## ACTION ITEM
Before anything else, copy every record below exactly as it stands.

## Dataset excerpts
--------------------

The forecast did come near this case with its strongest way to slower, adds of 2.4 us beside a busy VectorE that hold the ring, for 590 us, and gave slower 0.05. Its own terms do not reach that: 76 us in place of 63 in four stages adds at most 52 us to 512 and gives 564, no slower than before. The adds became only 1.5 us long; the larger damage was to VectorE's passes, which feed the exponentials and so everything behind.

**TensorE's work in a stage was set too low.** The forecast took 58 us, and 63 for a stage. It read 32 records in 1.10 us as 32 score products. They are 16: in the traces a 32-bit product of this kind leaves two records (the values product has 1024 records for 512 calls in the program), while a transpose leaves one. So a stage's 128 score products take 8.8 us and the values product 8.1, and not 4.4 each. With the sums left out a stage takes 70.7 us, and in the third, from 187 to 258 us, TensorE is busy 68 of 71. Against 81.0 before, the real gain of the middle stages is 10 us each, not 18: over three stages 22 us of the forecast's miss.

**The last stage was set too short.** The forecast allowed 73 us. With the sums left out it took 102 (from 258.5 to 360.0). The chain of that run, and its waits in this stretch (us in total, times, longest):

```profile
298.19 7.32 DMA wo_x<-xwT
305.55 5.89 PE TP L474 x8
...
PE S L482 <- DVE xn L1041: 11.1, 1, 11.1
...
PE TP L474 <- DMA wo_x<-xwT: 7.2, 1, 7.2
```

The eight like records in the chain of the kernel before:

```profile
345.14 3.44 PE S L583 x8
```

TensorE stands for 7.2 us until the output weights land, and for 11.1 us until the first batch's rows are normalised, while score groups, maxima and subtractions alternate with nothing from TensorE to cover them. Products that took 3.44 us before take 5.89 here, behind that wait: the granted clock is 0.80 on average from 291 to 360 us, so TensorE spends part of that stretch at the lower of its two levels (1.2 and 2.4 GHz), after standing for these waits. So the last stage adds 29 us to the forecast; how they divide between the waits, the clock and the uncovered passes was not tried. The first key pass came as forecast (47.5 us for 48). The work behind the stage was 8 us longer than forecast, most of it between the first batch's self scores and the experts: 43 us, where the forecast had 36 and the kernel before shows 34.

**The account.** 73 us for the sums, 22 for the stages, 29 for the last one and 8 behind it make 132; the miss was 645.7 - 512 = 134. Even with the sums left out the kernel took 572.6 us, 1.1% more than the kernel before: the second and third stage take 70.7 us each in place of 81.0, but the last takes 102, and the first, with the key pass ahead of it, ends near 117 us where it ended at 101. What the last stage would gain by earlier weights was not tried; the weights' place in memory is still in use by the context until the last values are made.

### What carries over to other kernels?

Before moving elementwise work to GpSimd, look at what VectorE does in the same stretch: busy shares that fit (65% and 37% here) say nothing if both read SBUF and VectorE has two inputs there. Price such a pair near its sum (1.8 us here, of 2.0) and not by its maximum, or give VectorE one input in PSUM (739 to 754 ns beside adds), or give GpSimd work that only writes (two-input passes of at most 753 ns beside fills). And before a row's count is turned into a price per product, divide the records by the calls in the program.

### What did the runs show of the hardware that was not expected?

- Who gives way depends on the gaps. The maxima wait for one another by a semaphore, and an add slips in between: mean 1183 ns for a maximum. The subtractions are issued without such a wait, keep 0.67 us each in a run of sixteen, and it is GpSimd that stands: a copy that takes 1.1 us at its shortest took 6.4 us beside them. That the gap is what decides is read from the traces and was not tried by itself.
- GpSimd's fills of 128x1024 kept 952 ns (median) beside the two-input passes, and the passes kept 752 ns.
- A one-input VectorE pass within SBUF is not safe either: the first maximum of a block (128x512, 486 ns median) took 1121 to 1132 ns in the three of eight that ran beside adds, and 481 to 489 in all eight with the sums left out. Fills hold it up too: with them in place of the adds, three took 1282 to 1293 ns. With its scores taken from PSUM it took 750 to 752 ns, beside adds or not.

--------------------

## RESPONSE TO THIS TASK
The forecast did come near this case with its strongest way to slower, adds of 2.4 us beside a busy VectorE that hold the ring, for 590 us, and gave slower 0.05. Its own terms do not reach that: 76 us in place of 63 in four stages adds at most 52 us to 512 and gives 564, no slower than before. The adds became only 1.5 us long; the larger damage was to VectorE's passes, which feed the exponentials and so everything behind.

**TensorE's work in a stage was set too low.** The forecast took 58 us, and 63 for a stage. It read 32 records in 1.10 us as 32 score products. They are 16: in the traces a 32-bit product of this kind leaves two records (the values product has 1024 records for 512 calls in the program), while a transpose leaves one. So a stage's 128 score products take 8.8 us and the values product 8.1, and not 4.4 each. With the sums left out a stage takes 70.7 us, and in the third, from 187 to 258 us, TensorE is busy 68 of 71. Against 81.0 before, the real gain of the middle stages is 10 us each, not 18: over three stages 22 us of the forecast's miss.

**The last stage was set too short.** The forecast allowed 73 us. With the sums left out it took 102 (from 258.5 to 360.0). The chain of that run, and its waits in this stretch (us in total, times, longest):

```profile
298.19 7.32 DMA wo_x<-xwT
305.55 5.89 PE TP L474 x8
...
PE S L482 <- DVE xn L1041: 11.1, 1, 11.1
...
PE TP L474 <- DMA wo_x<-xwT: 7.2, 1, 7.2
```

The eight like records in the chain of the kernel before:

```profile
345.14 3.44 PE S L583 x8
```

TensorE stands for 7.2 us until the output weights land, and for 11.1 us until the first batch's rows are normalised, while score groups, maxima and subtractions alternate with nothing from TensorE to cover them. Products that took 3.44 us before take 5.89 here, behind that wait: the granted clock is 0.80 on average from 291 to 360 us, so TensorE spends part of that stretch at the lower of its two levels (1.2 and 2.4 GHz), after standing for these waits. So the last stage adds 29 us to the forecast; how they divide between the waits, the clock and the uncovered passes was not tried. The first key pass came as forecast (47.5 us for 48). The work behind the stage was 8 us longer than forecast, most of it between the first batch's self scores and the experts: 43 us, where the forecast had 36 and the kernel before shows 34.

**The account.** 73 us for the sums, 22 for the stages, 29 for the last one and 8 behind it make 132; the miss was 645.7 - 512 = 134. Even with the sums left out the kernel took 572.6 us, 1.1% more than the kernel before: the second and third stage take 70.7 us each in place of 81.0, but the last takes 102, and the first, with the key pass ahead of it, ends near 117 us where it ended at 101. What the last stage would gain by earlier weights was not tried; the weights' place in memory is still in use by the context until the last values are made.

### What carries over to other kernels?

Before moving elementwise work to GpSimd, look at what VectorE does in the same stretch: busy shares that fit (65% and 37% here) say nothing if both read SBUF and VectorE has two inputs there. Price such a pair near its sum (1.8 us here, of 2.0) and not by its maximum, or give VectorE one input in PSUM (739 to 754 ns beside adds), or give GpSimd work that only writes (two-input passes of at most 753 ns beside fills). And before a row's count is turned into a price per product, divide the records by the calls in the program.

### What did the runs show of the hardware that was not expected?

- Who gives way depends on the gaps. The maxima wait for one another by a semaphore, and an add slips in between: mean 1183 ns for a maximum. The subtractions are issued without such a wait, keep 0.67 us each in a run of sixteen, and it is GpSimd that stands: a copy that takes 1.1 us at its shortest took 6.4 us beside them. That the gap is what decides is read from the traces and was not tried by itself.
- GpSimd's fills of 128x1024 kept 952 ns (median) beside the two-input passes, and the passes kept 752 ns.
- A one-input VectorE pass within SBUF is not safe either: the first maximum of a block (128x512, 486 ns median) took 1121 to 1132 ns in the three of eight that ran beside adds, and 481 to 489 in all eight with the sums left out. Fills hold it up too: with them in place of the adds, three took 1282 to 1293 ns. With its scores taken from PSUM it took 750 to 752 ns, beside adds or not.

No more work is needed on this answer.